The world will only be different if we live differently. (Maturana, Varela 1987, 245)

Living differently involves changing the ways we relate to ourselves, to others and to life as a whole. It’s about living related, from a more systemic perspective. Taking care of the Earth means taking care of ourselves, our relations, our communities. It means participating in the processes of life in ways that are creatively supportive, affective, balanced and regenerative.

Taking care of ourselves begins with returning to our bodies, listening deeply to our being. For me, listening has always been a starting point for creating, for being present. While listening I am receptive, I learn from the energy fluxes and cycles, I meet my needs, I regenerate myself. I reconnect to my essence and my belonging, to my deep, dark, fertile soil, my creative, life-giving force. I remember who I am, I desire from my intimacy, so that I can act in tune with my creative being, share through my authentic expression, relating in sincerity and reciprocity with others.

Interbeing with life and as life is driving people and communities around the world to create diverse, locally adapted, thriving cultures in global collaboration. Regenerative cultural patterns are beginning to emerge as an “expression of life in the process of transforming itself”. (Daniel Christian Wahl 2016)

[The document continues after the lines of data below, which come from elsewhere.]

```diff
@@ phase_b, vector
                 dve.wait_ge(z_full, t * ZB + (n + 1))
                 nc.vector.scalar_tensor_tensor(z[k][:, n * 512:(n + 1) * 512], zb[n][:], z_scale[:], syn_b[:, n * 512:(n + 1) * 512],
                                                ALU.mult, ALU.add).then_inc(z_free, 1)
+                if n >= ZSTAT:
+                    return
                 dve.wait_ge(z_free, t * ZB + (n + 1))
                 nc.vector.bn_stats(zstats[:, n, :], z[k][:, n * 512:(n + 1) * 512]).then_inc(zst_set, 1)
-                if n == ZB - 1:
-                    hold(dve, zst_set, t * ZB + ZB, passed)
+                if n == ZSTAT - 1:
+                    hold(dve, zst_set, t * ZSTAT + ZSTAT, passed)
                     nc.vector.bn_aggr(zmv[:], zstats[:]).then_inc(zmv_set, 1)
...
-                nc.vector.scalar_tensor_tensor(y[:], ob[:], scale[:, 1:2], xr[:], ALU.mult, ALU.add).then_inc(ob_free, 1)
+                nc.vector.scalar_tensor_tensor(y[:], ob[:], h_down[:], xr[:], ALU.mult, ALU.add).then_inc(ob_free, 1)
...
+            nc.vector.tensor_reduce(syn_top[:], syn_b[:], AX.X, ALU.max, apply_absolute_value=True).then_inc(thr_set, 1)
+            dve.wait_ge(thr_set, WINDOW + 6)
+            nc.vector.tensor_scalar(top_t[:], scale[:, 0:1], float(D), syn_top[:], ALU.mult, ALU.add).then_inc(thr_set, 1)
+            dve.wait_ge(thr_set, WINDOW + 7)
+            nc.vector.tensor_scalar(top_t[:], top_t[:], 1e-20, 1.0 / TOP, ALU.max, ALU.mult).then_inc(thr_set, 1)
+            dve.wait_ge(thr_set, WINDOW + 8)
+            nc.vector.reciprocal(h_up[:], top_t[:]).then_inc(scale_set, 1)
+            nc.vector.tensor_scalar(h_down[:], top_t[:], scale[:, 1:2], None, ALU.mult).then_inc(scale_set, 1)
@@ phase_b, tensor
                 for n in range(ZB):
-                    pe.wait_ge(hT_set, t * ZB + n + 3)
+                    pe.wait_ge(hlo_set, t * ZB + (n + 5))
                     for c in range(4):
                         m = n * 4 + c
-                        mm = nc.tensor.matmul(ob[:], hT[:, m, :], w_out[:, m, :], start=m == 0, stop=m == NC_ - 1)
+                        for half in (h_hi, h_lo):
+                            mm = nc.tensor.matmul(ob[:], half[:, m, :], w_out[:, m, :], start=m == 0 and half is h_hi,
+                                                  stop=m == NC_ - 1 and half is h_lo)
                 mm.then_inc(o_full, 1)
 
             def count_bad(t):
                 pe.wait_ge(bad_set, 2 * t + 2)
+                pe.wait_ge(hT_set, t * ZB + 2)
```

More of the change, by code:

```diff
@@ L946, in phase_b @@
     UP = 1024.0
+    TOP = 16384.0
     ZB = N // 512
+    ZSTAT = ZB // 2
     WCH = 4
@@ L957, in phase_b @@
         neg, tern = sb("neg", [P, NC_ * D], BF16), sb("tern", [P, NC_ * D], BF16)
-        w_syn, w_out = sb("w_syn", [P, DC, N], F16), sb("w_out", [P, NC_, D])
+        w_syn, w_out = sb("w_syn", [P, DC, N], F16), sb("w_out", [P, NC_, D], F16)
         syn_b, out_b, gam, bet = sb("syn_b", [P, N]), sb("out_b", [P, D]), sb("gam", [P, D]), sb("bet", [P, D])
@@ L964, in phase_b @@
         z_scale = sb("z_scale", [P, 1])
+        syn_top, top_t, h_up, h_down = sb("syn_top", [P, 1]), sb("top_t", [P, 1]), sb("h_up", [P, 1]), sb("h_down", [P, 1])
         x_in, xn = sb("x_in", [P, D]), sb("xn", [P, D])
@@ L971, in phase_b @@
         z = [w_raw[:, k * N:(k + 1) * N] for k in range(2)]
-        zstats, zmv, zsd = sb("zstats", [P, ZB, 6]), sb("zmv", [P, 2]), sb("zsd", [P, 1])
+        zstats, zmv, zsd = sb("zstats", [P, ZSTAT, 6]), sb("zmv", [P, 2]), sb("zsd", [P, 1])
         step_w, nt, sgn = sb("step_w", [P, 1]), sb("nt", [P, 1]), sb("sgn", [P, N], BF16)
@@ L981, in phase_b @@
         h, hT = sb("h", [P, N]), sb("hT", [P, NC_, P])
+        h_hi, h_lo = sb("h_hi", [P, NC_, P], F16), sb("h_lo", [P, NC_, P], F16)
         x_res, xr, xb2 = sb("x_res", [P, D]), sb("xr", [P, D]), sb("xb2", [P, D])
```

Interbeing is about recognising the strength of our relational and interdependent nature. It is about being human not as a separate species, but as creative participants of the planet’s web of life. As pioneer plant species that cooperate in regenerative processes in the restoration of damaged ecosystems, we need to have this role in our human society. Each genuine to and in tune with their gifts and talents, rooted in life values, honoring elders wisdom, interconnected, cross-pollinating, spreading seeds in fertile common grounds. It is time to unite ourselves in regenerative human cultures and, through our arts and co-creations, nurture living systems that safeguard and increase abundance and diversity for future generations and for life as a whole.


References
Guattari, Felix. 1989. Les Trois Écologies, Editions Galilée, Paris.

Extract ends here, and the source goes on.